Der Trend zu brennbaren Kältemitteln erfordert eine Ausbildung sowie anknüpfende Weiterbildung und Schulungen. Denn eine Kältefachkraft muss heute auch Energieberater sein und Anwender dabei unterstützen, alle Vorschriften umzusetzen und einzuhalten – denn diese sind Anwendern meist nicht bekannt.

Fazit und Empfehlungen

Das Heizen mit Öl und Gas tritt in den Hintergrund. Wärmepumpen sind als Lösung akzeptiert und werden durch Zielvorgaben und Forderungen gefördert. Hybride Anlagen sind unter dem Aspekt „Gesamtenergieeffizienz“ von steigender Bedeutung. Die Kreislaufwirtschaft wird ein zentraler Baustein sein, um aktuelle wirtschaftliche Herausforderungen zu meistern. Der Fachkräftemangel wird die Kapazitäten der Branchen in allen Bereichen beeinflussen. Die Frage, wohin der Weg mit den Kältemitteln zukünftig geht, muss jedoch noch geklärt werden.

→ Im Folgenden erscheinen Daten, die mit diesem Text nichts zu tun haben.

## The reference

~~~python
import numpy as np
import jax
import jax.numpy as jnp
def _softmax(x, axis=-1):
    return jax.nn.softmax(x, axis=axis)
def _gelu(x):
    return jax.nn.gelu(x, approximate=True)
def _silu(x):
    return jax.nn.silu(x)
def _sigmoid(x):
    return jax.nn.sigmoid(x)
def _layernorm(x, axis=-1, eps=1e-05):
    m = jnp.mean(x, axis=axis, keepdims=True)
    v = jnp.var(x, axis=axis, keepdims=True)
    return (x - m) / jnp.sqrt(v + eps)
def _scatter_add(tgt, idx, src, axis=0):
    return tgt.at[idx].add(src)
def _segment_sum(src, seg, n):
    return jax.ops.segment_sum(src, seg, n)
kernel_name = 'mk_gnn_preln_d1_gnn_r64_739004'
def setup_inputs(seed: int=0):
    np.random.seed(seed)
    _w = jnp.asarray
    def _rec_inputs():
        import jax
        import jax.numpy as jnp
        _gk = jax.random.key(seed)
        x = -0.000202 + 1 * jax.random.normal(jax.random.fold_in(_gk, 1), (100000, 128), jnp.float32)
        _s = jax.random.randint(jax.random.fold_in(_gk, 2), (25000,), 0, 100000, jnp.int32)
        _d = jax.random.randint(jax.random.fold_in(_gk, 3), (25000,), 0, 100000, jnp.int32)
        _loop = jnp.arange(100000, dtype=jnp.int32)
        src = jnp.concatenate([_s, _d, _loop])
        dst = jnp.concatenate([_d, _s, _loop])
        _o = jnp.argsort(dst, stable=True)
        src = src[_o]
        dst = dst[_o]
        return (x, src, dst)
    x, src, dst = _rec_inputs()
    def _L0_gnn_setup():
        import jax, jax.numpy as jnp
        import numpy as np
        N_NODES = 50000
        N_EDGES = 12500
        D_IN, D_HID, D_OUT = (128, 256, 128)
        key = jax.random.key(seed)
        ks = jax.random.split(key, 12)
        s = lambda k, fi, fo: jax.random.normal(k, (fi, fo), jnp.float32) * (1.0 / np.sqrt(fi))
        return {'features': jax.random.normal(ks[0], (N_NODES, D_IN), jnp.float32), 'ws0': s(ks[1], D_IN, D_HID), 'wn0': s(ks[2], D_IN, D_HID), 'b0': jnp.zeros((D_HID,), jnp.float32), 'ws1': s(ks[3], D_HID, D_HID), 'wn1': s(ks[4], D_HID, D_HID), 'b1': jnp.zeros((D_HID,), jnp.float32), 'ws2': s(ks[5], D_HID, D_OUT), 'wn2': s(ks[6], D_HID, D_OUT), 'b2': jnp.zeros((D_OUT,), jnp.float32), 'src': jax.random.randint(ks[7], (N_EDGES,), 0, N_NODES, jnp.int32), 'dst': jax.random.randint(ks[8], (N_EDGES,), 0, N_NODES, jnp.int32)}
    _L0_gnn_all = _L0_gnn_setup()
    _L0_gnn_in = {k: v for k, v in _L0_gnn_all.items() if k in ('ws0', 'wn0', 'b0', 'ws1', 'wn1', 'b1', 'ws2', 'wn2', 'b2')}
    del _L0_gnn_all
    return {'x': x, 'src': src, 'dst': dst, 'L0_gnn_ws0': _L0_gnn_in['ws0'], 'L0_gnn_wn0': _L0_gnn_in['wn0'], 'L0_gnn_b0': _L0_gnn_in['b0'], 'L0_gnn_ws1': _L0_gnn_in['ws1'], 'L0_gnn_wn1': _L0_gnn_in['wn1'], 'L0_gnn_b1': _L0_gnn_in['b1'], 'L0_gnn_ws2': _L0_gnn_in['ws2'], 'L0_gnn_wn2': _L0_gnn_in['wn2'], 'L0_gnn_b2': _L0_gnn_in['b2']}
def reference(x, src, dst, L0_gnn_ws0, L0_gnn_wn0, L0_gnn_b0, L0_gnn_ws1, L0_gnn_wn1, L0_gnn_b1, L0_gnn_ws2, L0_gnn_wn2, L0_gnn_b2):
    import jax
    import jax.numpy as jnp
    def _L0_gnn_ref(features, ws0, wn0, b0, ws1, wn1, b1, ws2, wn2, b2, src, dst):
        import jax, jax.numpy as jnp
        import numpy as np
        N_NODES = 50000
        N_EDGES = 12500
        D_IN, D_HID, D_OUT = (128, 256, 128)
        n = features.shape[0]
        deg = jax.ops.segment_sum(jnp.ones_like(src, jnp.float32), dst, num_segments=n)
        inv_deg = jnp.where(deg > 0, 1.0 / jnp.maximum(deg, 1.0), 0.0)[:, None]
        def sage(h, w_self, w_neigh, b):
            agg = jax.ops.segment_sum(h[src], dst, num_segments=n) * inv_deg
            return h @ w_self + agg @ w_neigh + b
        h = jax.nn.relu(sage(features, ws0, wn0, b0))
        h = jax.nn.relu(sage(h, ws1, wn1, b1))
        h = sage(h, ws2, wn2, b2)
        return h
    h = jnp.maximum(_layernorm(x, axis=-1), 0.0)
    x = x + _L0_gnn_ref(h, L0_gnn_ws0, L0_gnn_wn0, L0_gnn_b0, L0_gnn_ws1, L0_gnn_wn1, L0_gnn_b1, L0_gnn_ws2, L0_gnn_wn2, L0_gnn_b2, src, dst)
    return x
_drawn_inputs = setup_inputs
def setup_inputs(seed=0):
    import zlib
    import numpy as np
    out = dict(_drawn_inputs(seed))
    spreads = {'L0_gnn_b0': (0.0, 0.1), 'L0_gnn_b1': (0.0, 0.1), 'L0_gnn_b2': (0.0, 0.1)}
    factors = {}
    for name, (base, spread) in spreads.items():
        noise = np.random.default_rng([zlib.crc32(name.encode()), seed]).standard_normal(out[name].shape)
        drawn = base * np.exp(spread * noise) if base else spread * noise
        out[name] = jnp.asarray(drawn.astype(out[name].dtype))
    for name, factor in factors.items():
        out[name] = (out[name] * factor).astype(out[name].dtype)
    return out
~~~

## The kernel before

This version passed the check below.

Es existiert ein stark steigendes und großes Potential für die Abwärmenutzung. Die Technologien Kältetechnik, Wärmepumpen, Speicher und Energienetze sind vorhanden und werden kontinuierlich weiter ausgebaut. Neue Geschäftsmodelle entstehen rund um die Abwärmenutzung, wie z. B. Wärmehandel, Wärme- und Kältenetzwerke und Energieverbünde. Ungenutzte Abwärme sollte zukünftig vermieden werden. Planer und Anlagenbauer sollten immer alle Möglichkeiten prüfen und den Betreiber intensiv beraten – dabei ist Kreativität gefordert.

Dr. Rainer Jakobs,
DMJ Consulting, Breuberg, Mitglied des Messebeirats der Chillventa.